• Task description
All lines in the data that hold the word "packets" need copying.

• Entries provided
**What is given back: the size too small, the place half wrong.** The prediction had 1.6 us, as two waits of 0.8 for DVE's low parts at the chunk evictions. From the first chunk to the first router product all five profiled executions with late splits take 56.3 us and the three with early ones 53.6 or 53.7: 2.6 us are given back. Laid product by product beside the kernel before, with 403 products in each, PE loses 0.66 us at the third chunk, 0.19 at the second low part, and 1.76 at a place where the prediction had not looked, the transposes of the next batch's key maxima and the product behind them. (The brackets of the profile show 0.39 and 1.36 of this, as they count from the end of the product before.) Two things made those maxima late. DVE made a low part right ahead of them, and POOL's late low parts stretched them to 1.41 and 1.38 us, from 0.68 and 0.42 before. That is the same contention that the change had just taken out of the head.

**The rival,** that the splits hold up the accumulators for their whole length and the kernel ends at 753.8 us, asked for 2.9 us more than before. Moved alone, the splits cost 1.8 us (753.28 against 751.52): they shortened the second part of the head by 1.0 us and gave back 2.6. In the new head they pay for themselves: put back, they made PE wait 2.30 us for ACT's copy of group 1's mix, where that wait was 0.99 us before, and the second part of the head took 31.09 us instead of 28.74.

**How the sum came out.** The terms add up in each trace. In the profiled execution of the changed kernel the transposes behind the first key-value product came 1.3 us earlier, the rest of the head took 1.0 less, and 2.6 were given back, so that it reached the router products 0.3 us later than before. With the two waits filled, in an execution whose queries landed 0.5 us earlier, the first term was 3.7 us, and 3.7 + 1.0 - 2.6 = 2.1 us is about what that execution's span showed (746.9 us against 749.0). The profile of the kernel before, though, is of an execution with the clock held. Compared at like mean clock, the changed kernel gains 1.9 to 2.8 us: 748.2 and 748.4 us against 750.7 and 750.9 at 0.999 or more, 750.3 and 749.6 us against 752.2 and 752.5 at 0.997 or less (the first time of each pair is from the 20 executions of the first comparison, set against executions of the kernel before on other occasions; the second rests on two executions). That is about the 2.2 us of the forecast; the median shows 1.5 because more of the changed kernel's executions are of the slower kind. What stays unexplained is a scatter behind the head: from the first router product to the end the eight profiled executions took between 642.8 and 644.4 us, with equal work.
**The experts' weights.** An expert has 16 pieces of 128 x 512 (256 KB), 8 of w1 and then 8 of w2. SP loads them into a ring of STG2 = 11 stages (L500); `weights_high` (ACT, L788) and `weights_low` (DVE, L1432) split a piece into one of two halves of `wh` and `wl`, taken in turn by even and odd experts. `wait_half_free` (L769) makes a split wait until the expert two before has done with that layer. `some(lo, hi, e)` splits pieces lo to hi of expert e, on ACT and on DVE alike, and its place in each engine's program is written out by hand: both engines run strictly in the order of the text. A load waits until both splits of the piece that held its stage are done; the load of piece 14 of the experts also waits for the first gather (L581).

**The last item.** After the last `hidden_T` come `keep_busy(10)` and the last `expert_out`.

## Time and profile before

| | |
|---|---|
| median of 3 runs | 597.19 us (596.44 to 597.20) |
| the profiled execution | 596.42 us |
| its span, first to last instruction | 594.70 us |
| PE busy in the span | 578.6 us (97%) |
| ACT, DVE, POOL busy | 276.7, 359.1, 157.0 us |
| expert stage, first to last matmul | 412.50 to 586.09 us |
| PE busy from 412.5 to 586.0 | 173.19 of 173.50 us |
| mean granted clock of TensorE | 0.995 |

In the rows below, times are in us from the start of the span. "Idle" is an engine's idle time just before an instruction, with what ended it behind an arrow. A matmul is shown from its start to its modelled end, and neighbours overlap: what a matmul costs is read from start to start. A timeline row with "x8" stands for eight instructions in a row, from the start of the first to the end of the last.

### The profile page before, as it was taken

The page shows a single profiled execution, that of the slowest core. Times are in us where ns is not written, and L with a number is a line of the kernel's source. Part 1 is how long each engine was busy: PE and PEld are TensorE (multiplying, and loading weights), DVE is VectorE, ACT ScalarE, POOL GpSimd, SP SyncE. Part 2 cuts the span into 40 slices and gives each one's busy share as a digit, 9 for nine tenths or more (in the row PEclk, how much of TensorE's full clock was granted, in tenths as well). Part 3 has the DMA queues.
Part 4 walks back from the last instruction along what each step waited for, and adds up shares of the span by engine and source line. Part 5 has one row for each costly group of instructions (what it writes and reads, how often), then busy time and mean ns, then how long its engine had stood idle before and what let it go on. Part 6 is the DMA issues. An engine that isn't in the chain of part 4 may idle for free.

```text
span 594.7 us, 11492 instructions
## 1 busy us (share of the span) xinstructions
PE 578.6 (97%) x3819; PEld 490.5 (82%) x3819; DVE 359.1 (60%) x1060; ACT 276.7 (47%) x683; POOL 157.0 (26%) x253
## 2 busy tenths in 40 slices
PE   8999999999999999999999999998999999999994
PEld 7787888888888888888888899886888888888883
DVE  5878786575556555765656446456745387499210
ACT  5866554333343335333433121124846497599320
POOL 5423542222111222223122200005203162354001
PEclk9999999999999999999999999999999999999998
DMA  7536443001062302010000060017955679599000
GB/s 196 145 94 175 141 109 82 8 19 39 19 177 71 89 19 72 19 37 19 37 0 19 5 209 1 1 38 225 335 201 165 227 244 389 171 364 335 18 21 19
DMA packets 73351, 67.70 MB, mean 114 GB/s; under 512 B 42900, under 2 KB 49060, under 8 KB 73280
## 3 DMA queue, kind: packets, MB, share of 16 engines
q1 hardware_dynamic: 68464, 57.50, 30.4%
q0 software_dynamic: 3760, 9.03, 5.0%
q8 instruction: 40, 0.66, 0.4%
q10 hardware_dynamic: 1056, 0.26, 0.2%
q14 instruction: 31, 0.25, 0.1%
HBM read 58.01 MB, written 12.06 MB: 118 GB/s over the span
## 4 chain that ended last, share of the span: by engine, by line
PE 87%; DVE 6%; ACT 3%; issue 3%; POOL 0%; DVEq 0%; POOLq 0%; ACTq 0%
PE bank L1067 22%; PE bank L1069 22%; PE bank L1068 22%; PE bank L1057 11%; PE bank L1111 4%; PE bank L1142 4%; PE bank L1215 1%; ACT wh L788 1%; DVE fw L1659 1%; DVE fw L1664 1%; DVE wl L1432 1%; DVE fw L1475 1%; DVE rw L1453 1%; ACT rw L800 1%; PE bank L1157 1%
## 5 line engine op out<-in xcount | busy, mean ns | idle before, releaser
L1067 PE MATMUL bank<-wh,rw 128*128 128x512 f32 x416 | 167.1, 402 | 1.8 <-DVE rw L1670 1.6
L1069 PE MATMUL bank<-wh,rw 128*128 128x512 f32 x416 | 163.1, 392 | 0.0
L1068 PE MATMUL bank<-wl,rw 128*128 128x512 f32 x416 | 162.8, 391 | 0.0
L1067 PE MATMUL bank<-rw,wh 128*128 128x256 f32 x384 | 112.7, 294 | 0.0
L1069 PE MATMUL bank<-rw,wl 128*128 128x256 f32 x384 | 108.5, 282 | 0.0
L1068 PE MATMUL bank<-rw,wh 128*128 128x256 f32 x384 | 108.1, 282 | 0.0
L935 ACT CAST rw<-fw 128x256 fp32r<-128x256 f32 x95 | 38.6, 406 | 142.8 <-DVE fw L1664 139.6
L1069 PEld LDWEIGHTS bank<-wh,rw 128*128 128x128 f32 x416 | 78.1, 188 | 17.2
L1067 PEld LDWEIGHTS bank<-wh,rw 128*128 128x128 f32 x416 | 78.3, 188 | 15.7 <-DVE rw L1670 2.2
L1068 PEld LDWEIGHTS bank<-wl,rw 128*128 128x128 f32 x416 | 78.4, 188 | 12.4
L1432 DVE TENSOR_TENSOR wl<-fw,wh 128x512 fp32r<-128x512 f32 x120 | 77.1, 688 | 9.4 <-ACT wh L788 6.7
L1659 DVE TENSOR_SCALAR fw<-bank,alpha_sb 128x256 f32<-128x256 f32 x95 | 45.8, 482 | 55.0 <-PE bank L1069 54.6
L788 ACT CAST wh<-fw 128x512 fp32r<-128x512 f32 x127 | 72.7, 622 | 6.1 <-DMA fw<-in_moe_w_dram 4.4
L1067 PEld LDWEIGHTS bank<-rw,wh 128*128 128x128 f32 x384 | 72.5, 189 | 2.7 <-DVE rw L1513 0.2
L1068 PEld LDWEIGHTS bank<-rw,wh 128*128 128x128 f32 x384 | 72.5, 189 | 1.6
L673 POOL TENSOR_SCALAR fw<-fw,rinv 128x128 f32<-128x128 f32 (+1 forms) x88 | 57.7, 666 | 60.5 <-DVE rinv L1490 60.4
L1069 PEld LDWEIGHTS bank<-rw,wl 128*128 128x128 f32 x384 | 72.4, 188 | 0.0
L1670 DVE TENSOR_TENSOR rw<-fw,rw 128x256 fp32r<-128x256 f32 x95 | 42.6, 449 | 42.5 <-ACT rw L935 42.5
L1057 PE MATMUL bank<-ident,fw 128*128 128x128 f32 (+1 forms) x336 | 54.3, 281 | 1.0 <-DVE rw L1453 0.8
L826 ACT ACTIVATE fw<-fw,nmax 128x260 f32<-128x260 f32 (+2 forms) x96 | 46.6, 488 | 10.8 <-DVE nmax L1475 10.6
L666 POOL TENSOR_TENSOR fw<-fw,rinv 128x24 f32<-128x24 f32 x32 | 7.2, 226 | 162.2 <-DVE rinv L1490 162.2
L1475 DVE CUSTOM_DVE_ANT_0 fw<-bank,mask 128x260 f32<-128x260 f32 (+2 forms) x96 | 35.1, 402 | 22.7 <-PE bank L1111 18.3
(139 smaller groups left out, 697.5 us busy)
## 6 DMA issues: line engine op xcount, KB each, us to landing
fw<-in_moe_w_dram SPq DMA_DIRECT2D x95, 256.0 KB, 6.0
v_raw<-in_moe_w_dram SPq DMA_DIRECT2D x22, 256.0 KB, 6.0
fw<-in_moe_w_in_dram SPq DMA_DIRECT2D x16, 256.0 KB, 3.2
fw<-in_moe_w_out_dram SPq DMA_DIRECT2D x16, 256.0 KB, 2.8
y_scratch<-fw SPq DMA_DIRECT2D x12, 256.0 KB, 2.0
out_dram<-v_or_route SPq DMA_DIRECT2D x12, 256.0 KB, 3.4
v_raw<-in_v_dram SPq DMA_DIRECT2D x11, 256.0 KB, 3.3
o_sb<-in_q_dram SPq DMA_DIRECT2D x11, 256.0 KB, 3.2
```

• Problem solution
DMA packets 73351, 67.70 MB, mean 114 GB/s; under 512 B 42900, under 2 KB 49060, under 8 KB 73280
## 3 DMA queue, kind: packets, MB, share of 16 engines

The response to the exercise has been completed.